Patterns of p73 N-terminal isoform expression and p53 status have prognostic value in gynecological cancers

Kerstin Becker et al. Int J Oncol. 2006 Oct.

Abstract

The goal of this study was to determine whether patterns of expression profiles of p73 isoforms and of p53 mutational status are useful combinatorial biomarkers for predicting outcome in a gynecological cancer cohort. This is the first such study using matched tumor/normal tissue pairs from each patient. The median follow-up was over two years. The expression of all 5 N-terminal isoforms (TAp73, DeltaNp73, DeltaN'p73, Ex2p73 and Ex2/3p73) was measured by real-time RT-PCR and p53 status was analyzed by immunohistochemistry. TAp73, DeltaNp73 and DeltaN'p73 were significantly upregulated in tumors. Surprisingly, their range of overexpression was age-dependent, with the highest differences delta (tumor-normal) in the youngest age group. Correction of this age effect was important in further survival correlations. We used all 6 variables (five p73 isoform levels plus p53 status) as input into a principal component analysis with Varimax rotation (VrPCA) to filter out noise from non-disease related individual variability of p73 levels.

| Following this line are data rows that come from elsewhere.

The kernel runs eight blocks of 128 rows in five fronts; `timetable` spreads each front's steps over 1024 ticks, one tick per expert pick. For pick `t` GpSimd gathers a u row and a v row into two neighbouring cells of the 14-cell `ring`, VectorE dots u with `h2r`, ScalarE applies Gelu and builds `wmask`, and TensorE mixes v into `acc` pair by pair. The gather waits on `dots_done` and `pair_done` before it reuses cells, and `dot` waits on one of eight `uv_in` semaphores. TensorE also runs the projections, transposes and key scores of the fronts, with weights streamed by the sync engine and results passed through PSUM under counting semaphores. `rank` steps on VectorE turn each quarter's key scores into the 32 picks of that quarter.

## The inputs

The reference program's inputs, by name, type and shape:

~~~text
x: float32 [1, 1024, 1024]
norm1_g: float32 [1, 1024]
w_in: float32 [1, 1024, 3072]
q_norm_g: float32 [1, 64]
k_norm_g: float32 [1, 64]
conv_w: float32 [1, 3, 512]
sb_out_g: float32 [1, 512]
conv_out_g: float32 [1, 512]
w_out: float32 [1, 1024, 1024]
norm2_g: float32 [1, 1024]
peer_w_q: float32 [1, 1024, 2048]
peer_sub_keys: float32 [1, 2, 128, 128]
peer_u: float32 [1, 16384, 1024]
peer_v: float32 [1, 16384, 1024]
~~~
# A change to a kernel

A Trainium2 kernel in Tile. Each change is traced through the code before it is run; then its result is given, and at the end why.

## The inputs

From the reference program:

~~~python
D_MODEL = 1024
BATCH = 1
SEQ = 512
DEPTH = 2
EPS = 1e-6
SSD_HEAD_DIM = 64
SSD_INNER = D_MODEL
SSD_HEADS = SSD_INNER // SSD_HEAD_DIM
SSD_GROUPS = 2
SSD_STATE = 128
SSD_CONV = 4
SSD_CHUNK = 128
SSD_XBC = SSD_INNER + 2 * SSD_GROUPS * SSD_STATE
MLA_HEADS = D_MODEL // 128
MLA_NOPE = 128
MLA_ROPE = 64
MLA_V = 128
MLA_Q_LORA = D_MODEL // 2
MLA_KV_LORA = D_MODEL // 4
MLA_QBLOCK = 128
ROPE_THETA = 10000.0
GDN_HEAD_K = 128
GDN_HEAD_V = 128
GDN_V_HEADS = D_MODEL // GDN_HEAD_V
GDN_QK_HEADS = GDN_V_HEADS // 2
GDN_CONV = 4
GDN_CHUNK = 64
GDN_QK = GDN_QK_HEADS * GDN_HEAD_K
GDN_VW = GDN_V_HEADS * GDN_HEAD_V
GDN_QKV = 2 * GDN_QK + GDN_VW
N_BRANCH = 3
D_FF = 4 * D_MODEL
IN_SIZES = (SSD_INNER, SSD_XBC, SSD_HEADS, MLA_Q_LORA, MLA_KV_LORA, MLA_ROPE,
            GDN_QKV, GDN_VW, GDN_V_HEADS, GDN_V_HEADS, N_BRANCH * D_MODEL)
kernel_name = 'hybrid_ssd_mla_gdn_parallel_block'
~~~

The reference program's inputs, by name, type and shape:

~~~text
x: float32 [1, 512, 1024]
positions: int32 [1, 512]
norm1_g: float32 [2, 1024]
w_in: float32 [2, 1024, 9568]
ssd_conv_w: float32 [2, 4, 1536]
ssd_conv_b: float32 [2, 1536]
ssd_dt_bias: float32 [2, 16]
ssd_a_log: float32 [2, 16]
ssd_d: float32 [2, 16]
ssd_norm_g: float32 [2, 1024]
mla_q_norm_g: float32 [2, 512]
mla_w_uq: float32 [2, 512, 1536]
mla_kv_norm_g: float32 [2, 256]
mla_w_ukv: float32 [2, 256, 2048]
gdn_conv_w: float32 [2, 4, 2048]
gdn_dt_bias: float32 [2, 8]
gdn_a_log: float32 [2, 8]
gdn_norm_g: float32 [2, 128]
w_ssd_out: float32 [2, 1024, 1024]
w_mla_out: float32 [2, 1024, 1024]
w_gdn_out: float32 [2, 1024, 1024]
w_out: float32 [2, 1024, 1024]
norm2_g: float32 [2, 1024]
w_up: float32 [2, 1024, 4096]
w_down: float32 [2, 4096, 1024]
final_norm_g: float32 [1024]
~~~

Rationally selected and individually weighted principal components from each patient were then used to train a support vector machine (SVM) algorithm to predict clinical outcome. This SVM algorithm was able to predict correct outcome in 30 of the 35 patients. We use here a mathematical tool for pattern recognition that has been commonly used in e.g. microarray data mining and apply it for the first time in a prognostic model. We find that PCA/SVM is able to test a clinical hypothesis with robust statistics and show that p73 expression profiles and p53 status are useful prognostic biomarkers that differentiate patients with good vs. poor prognosis with gynecological cancers.